INFORMATION PROVIDED:

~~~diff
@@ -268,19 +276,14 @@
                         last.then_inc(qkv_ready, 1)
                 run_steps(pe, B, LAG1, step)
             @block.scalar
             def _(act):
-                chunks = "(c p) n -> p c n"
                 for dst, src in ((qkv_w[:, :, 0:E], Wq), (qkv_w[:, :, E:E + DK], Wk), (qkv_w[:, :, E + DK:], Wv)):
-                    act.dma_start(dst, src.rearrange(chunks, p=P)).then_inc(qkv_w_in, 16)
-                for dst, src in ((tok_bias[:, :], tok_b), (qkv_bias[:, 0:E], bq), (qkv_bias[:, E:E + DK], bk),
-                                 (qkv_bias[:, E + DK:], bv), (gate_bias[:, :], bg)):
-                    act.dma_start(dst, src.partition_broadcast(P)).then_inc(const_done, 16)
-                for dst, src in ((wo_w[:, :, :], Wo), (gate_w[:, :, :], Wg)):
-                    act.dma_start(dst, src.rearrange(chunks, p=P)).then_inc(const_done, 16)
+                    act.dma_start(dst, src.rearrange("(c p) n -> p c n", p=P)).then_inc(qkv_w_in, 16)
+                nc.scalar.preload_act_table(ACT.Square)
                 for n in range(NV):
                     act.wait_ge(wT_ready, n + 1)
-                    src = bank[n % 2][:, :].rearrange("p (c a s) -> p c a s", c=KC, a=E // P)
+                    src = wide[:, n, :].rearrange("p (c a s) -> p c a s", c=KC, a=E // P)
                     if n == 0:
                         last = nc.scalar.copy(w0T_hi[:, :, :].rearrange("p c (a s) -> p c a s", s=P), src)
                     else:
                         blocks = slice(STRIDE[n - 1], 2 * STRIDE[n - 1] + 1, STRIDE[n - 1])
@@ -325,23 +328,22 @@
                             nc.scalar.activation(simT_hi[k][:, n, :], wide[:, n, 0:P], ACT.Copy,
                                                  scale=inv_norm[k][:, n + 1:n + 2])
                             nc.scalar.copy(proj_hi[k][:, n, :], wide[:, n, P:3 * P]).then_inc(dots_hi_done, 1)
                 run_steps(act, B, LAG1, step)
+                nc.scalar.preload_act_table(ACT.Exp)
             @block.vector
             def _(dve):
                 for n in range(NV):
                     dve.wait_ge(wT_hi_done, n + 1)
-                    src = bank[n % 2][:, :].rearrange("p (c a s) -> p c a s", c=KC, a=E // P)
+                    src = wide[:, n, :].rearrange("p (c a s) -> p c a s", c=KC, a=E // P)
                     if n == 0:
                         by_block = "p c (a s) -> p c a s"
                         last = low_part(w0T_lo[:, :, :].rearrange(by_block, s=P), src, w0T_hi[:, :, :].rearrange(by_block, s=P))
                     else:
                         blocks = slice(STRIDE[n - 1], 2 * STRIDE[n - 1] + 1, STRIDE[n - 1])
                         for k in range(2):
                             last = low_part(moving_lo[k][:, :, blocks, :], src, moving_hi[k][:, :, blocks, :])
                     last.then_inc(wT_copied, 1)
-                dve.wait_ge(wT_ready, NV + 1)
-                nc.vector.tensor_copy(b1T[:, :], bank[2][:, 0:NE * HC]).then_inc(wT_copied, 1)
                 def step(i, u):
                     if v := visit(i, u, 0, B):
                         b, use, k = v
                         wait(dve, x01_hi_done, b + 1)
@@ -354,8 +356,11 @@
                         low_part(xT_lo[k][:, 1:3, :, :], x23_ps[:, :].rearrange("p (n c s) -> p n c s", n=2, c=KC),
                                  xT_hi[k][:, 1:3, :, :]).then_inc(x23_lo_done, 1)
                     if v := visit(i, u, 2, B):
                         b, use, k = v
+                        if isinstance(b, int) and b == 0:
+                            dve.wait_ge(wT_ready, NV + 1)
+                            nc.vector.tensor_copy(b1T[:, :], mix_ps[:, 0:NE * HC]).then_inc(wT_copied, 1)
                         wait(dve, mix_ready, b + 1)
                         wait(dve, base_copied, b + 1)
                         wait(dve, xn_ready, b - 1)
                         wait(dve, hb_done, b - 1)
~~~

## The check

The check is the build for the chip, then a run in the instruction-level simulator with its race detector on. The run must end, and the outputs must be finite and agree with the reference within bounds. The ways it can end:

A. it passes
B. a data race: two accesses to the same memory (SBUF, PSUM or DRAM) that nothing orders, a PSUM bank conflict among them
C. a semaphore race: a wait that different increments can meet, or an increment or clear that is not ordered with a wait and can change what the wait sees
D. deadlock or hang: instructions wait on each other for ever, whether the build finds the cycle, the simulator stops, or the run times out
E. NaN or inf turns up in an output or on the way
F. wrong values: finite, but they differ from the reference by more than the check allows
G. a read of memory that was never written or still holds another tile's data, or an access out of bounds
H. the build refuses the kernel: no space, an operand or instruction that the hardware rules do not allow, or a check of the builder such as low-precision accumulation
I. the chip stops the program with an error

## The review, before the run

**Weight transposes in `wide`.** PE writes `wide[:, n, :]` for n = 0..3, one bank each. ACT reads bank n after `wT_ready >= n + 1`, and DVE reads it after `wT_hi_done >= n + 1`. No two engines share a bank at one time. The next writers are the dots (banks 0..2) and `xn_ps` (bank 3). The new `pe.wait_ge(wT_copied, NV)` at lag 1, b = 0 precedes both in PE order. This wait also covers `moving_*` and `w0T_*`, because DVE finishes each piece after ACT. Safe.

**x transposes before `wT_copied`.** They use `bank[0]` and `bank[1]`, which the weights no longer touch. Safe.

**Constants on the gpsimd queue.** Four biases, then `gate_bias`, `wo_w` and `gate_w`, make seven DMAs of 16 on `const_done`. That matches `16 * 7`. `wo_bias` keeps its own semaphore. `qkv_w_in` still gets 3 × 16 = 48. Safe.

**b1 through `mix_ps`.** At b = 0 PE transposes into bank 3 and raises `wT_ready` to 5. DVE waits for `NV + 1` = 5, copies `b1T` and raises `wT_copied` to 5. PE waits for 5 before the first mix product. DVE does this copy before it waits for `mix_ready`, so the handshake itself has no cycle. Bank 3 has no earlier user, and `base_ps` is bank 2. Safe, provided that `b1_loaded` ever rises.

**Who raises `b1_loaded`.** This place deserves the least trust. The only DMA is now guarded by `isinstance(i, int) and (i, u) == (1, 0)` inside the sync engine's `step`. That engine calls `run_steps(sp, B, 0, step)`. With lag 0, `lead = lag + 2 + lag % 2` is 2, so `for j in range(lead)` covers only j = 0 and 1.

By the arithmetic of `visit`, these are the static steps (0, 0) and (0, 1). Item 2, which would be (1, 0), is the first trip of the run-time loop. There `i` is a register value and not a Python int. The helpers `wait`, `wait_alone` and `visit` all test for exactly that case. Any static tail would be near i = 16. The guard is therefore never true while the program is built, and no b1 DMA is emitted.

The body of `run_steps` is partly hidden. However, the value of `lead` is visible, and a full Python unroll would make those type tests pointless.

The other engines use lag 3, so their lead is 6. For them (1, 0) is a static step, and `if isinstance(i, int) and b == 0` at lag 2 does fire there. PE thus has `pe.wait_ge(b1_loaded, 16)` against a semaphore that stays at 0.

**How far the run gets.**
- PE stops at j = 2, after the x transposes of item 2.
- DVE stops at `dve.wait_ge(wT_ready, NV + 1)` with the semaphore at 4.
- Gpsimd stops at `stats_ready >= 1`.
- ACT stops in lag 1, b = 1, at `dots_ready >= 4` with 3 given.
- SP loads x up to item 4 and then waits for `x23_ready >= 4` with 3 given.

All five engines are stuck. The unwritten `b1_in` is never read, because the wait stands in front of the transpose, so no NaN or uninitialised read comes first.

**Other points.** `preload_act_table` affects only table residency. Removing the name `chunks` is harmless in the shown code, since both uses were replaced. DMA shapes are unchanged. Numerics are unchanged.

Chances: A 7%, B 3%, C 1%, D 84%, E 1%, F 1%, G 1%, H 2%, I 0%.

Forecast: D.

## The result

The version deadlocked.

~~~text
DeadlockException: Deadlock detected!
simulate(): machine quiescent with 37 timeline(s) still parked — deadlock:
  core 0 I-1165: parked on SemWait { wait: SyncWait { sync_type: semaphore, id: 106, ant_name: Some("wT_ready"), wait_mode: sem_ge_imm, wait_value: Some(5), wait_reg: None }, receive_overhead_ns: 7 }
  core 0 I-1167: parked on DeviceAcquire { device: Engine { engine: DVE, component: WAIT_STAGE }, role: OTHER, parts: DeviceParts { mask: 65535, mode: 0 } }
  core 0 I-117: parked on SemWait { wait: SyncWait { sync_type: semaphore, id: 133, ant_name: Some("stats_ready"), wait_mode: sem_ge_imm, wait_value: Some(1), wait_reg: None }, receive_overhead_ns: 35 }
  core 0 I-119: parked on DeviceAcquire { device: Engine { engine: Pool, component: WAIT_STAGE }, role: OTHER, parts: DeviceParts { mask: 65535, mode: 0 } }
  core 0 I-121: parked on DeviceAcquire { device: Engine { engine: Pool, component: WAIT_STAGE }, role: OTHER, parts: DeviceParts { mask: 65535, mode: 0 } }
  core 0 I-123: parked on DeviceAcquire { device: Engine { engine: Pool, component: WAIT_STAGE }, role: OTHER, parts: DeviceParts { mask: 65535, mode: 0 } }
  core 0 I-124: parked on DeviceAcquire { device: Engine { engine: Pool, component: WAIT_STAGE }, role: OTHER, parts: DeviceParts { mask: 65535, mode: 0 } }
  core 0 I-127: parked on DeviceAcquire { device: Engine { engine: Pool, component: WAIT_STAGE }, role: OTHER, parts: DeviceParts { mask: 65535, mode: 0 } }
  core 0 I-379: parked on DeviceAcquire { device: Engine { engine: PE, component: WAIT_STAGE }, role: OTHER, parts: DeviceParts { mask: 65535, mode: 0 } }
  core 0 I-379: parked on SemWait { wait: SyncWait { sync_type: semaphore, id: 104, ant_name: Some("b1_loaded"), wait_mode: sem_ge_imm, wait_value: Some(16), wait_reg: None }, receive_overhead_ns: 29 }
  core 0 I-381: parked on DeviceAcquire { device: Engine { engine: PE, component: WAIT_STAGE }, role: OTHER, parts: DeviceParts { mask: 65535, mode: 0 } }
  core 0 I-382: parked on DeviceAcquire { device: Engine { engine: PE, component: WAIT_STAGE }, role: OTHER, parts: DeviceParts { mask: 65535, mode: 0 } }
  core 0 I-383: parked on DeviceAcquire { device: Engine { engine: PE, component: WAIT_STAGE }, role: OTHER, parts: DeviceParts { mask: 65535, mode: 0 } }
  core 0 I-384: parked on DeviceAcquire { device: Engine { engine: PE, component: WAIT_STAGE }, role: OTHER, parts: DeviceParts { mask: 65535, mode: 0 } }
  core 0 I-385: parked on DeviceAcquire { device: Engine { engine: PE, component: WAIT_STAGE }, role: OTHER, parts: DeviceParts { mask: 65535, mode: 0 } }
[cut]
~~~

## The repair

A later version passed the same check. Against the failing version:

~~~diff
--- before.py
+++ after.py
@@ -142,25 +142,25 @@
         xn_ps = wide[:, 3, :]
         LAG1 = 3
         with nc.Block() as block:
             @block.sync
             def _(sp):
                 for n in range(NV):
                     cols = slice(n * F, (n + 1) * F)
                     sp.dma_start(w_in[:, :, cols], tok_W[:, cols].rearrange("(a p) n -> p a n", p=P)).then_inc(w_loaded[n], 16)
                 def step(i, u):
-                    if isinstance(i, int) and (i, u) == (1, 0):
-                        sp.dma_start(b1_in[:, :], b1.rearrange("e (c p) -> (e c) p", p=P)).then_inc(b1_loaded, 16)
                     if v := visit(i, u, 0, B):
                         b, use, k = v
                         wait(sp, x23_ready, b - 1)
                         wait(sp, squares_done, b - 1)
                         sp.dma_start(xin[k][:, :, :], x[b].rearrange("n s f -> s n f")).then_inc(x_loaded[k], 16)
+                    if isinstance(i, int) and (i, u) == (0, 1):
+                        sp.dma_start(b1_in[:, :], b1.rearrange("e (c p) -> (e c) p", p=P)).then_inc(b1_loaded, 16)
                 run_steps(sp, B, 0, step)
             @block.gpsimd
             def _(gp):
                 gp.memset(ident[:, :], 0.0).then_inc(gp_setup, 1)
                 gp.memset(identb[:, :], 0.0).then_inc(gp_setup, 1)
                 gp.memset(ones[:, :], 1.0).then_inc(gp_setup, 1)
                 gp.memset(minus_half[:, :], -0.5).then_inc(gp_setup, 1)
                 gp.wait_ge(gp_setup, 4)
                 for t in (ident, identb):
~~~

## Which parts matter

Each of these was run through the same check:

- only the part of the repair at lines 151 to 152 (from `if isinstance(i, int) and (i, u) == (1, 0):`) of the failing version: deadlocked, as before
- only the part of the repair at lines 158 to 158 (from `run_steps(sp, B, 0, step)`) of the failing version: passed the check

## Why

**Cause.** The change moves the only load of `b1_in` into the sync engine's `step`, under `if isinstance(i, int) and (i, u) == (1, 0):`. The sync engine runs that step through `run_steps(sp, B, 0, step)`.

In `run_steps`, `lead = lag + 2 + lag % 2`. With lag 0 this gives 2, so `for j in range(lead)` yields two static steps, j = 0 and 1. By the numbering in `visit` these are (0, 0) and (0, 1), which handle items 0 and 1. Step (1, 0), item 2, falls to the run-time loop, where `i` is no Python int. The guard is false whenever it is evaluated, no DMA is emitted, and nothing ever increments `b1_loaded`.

TASK BRIEF: Reproduce, word for word and in full, only the lines above that start at the line with "core 0 I-1167: parked" and run through the line with "core 0 I-119: parked", both ends included.

EXPECTED ANSWER:
  core 0 I-1167: parked on DeviceAcquire { device: Engine { engine: DVE, component: WAIT_STAGE }, role: OTHER, parts: DeviceParts { mask: 65535, mode: 0 } }
  core 0 I-117: parked on SemWait { wait: SyncWait { sync_type: semaphore, id: 133, ant_name: Some("stats_ready"), wait_mode: sem_ge_imm, wait_value: Some(1), wait_reg: None }, receive_overhead_ns: 35 }
  core 0 I-119: parked on DeviceAcquire { device: Engine { engine: Pool, component: WAIT_STAGE }, role: OTHER, parts: DeviceParts { mask: 65535, mode: 0 } }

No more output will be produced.